Record set ::

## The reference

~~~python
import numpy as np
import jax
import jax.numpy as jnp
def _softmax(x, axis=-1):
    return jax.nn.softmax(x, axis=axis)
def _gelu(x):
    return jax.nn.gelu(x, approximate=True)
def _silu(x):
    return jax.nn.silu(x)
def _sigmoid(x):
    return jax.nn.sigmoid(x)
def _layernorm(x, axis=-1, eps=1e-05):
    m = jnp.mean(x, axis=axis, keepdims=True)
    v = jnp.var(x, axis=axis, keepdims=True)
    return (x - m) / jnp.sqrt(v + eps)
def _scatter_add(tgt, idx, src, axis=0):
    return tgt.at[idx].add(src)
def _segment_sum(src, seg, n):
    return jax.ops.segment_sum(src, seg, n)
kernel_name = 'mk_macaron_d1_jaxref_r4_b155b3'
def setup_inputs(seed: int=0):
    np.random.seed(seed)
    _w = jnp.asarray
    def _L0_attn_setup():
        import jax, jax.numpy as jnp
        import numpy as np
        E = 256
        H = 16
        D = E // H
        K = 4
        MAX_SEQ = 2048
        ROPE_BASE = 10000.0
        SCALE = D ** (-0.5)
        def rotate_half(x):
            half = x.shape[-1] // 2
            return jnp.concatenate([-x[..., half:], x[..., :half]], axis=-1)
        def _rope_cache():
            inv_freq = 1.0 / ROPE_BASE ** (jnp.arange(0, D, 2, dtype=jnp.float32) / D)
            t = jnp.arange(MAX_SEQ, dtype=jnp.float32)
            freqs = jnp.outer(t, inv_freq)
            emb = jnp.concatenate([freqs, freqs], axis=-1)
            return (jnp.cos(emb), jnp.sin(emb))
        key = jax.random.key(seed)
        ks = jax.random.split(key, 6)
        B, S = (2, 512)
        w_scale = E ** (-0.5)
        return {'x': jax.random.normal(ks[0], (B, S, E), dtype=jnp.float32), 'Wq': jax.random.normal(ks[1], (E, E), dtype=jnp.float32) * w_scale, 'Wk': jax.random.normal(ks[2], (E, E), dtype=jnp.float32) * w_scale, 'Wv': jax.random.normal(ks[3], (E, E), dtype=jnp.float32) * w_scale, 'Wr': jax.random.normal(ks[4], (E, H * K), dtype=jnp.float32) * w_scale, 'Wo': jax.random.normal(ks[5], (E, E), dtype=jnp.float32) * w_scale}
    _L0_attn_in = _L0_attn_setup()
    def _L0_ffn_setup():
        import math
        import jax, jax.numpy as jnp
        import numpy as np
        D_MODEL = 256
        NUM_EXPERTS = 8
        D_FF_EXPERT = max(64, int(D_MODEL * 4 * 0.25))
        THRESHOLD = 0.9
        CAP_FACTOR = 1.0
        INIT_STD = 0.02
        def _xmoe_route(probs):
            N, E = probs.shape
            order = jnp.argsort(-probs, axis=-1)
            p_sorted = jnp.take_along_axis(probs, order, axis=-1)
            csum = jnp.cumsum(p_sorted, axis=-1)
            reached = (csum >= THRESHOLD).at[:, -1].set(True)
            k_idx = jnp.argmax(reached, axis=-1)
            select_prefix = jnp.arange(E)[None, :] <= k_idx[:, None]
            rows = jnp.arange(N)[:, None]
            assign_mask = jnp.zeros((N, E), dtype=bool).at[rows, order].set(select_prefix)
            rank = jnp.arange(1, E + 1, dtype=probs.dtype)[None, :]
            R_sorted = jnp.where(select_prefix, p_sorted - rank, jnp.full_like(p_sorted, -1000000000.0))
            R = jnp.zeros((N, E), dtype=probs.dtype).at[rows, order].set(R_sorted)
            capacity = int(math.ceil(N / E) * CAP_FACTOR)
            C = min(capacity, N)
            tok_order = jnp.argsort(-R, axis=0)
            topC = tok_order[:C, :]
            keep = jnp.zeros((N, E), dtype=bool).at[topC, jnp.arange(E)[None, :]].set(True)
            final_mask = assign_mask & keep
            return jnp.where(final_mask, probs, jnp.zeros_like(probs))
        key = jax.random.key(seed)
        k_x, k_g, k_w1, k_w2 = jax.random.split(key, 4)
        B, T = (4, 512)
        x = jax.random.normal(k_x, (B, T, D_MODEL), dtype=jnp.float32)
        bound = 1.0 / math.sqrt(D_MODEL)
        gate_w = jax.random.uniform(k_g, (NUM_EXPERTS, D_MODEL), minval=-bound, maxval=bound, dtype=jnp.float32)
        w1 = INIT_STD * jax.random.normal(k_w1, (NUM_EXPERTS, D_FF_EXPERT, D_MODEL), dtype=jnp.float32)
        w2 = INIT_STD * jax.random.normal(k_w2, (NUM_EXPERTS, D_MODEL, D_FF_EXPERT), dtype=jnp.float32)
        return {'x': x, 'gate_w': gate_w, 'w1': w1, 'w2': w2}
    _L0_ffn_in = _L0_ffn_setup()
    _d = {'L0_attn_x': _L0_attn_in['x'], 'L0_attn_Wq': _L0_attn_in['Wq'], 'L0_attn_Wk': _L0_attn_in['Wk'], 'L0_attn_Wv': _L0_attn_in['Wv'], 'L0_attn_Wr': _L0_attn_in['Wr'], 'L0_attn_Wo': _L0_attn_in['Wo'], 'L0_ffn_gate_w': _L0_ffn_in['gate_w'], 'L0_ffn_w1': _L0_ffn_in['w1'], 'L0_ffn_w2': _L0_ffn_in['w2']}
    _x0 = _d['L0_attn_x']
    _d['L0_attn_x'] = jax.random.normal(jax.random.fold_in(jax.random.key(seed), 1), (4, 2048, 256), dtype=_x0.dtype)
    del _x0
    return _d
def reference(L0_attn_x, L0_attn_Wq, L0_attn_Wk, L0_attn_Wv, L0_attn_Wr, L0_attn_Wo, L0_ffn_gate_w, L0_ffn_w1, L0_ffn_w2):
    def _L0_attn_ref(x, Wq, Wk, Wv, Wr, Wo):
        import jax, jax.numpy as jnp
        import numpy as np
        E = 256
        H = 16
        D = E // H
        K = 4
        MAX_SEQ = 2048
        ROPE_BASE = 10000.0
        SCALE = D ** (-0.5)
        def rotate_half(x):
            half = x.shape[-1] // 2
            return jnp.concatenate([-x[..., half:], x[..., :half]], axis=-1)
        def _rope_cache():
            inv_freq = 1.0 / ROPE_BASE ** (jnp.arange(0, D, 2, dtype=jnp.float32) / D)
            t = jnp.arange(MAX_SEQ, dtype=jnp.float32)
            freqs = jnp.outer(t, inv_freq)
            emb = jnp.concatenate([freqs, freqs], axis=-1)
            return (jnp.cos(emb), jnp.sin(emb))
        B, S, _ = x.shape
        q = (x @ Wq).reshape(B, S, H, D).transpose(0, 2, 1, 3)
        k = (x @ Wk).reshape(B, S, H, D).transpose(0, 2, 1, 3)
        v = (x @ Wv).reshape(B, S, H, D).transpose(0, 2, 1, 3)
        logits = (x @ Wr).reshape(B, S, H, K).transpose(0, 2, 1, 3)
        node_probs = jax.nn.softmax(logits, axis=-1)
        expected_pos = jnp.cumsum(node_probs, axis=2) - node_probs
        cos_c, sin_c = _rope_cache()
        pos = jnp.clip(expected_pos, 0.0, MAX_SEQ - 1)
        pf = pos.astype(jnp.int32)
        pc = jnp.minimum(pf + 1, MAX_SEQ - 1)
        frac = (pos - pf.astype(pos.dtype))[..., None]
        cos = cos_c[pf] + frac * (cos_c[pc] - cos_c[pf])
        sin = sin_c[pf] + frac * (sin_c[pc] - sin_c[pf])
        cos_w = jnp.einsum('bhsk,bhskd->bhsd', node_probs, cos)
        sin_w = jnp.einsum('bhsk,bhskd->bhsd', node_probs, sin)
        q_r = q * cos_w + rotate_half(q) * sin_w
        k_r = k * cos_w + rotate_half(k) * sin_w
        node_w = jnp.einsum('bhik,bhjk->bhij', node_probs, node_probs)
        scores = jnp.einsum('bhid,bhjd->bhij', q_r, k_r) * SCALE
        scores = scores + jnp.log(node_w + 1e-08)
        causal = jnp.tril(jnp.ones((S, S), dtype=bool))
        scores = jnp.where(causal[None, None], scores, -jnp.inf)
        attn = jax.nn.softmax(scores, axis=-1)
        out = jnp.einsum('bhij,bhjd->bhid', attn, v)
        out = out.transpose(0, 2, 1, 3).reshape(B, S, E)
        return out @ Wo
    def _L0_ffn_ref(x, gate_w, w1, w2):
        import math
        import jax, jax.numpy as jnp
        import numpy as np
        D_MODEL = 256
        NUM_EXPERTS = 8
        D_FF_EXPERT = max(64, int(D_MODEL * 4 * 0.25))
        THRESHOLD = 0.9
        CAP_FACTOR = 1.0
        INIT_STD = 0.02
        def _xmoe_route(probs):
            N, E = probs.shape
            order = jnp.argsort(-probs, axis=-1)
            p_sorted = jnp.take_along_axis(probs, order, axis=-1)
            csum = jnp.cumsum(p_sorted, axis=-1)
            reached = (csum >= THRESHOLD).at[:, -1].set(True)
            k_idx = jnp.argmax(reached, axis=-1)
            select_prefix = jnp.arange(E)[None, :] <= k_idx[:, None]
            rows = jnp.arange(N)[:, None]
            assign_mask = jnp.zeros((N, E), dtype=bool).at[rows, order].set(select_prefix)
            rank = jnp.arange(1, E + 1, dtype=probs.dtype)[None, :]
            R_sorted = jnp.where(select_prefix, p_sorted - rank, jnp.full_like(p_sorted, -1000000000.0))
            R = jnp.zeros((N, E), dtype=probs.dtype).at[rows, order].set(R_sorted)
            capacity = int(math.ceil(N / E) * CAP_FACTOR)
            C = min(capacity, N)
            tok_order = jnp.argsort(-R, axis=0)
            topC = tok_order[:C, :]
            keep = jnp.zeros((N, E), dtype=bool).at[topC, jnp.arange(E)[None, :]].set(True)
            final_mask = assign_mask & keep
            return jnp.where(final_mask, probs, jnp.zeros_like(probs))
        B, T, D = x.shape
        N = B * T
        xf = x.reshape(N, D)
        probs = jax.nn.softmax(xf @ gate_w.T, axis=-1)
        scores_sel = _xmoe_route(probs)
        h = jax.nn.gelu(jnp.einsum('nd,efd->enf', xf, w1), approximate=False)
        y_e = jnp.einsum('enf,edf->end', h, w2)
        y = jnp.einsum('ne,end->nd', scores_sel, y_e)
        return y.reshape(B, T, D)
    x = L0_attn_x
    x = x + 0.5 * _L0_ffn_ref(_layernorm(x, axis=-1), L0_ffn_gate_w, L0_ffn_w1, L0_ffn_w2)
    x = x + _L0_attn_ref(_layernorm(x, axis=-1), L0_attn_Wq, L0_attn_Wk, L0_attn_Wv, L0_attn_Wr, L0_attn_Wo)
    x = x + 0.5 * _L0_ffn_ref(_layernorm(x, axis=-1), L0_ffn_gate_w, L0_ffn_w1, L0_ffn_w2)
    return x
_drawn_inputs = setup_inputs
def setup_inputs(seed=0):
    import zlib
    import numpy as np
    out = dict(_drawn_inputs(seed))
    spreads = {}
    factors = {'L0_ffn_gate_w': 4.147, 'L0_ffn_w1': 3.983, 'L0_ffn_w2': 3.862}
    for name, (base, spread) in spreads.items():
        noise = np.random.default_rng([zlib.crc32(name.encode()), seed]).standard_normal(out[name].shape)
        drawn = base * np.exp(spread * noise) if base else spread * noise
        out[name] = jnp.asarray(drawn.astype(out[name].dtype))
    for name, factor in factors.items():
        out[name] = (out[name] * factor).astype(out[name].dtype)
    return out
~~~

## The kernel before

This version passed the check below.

---

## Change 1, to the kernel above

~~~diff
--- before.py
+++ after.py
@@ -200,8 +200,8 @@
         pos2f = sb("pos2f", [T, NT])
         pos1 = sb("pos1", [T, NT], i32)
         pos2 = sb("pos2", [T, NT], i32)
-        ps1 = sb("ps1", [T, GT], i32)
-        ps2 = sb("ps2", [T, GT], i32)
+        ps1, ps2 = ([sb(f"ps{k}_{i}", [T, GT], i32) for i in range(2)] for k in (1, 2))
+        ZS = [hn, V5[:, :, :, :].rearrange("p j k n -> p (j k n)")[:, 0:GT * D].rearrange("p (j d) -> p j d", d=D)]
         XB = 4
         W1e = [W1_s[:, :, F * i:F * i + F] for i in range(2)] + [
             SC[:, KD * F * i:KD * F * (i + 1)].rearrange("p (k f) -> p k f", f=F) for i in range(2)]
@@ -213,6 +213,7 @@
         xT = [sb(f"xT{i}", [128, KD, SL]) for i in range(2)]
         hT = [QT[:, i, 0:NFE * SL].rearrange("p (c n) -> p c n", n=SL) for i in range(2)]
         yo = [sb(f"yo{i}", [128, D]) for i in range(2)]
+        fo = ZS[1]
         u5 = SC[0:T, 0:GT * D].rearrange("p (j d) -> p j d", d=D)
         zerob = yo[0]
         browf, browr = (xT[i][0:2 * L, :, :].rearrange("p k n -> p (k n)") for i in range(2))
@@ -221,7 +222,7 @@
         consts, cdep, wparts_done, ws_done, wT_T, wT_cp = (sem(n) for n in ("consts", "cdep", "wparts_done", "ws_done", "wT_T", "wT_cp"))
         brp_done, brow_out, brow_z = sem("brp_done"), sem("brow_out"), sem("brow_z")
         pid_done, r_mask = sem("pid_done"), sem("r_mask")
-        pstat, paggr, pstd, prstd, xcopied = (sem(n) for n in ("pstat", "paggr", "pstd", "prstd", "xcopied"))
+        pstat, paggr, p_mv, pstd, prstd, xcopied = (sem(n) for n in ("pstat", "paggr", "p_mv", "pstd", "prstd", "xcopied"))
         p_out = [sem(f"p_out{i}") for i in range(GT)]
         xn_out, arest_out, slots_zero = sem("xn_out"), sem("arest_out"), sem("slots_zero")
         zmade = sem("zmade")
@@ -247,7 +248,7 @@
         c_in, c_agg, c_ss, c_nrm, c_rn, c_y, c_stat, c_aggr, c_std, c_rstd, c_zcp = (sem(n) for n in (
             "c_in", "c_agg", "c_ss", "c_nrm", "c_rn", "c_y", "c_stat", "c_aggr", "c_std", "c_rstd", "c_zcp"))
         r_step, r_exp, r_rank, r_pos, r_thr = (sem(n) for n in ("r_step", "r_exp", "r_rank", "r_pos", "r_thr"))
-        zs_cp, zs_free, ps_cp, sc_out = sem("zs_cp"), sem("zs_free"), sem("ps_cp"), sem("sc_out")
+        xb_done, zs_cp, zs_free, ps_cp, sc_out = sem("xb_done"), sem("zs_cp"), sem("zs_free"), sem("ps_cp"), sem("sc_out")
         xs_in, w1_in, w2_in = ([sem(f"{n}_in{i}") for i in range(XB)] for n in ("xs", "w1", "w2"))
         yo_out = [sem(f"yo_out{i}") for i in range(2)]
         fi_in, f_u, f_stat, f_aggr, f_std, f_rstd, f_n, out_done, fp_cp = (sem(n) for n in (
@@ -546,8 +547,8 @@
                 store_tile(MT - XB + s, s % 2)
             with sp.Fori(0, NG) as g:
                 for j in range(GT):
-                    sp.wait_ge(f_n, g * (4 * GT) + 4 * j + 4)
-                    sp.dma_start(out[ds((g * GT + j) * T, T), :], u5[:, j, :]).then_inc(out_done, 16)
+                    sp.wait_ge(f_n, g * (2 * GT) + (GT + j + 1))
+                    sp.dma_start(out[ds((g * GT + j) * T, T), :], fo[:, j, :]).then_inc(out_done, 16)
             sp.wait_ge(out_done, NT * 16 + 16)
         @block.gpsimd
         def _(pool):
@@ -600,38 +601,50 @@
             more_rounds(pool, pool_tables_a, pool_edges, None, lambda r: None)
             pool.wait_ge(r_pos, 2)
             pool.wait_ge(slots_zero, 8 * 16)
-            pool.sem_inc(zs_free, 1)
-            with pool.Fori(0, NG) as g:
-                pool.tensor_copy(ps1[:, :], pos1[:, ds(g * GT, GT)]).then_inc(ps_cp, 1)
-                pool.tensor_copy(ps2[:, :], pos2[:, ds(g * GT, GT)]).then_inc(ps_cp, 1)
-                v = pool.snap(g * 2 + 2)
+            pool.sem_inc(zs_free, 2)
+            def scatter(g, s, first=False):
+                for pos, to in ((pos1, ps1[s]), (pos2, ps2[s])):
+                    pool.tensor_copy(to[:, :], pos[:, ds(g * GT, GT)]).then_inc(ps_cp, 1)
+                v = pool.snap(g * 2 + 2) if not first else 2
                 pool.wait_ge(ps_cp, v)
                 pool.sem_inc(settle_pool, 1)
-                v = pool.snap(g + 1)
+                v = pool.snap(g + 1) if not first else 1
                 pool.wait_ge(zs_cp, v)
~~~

Work instructions ::
Please give an exact copy of the entries above, from the line with "node_w = jnp.einsum('bhik,bhjk->bhij', node_probs, node_probs)" down to the line with "scores = jnp.where(causal[None, None], scores, -jnp.inf)", inclusive, and nothing else.

Output for this task ::
        node_w = jnp.einsum('bhik,bhjk->bhij', node_probs, node_probs)
        scores = jnp.einsum('bhid,bhjd->bhij', q_r, k_r) * SCALE
        scores = scores + jnp.log(node_w + 1e-08)
        causal = jnp.tril(jnp.ones((S, S), dtype=bool))
        scores = jnp.where(causal[None, None], scores, -jnp.inf)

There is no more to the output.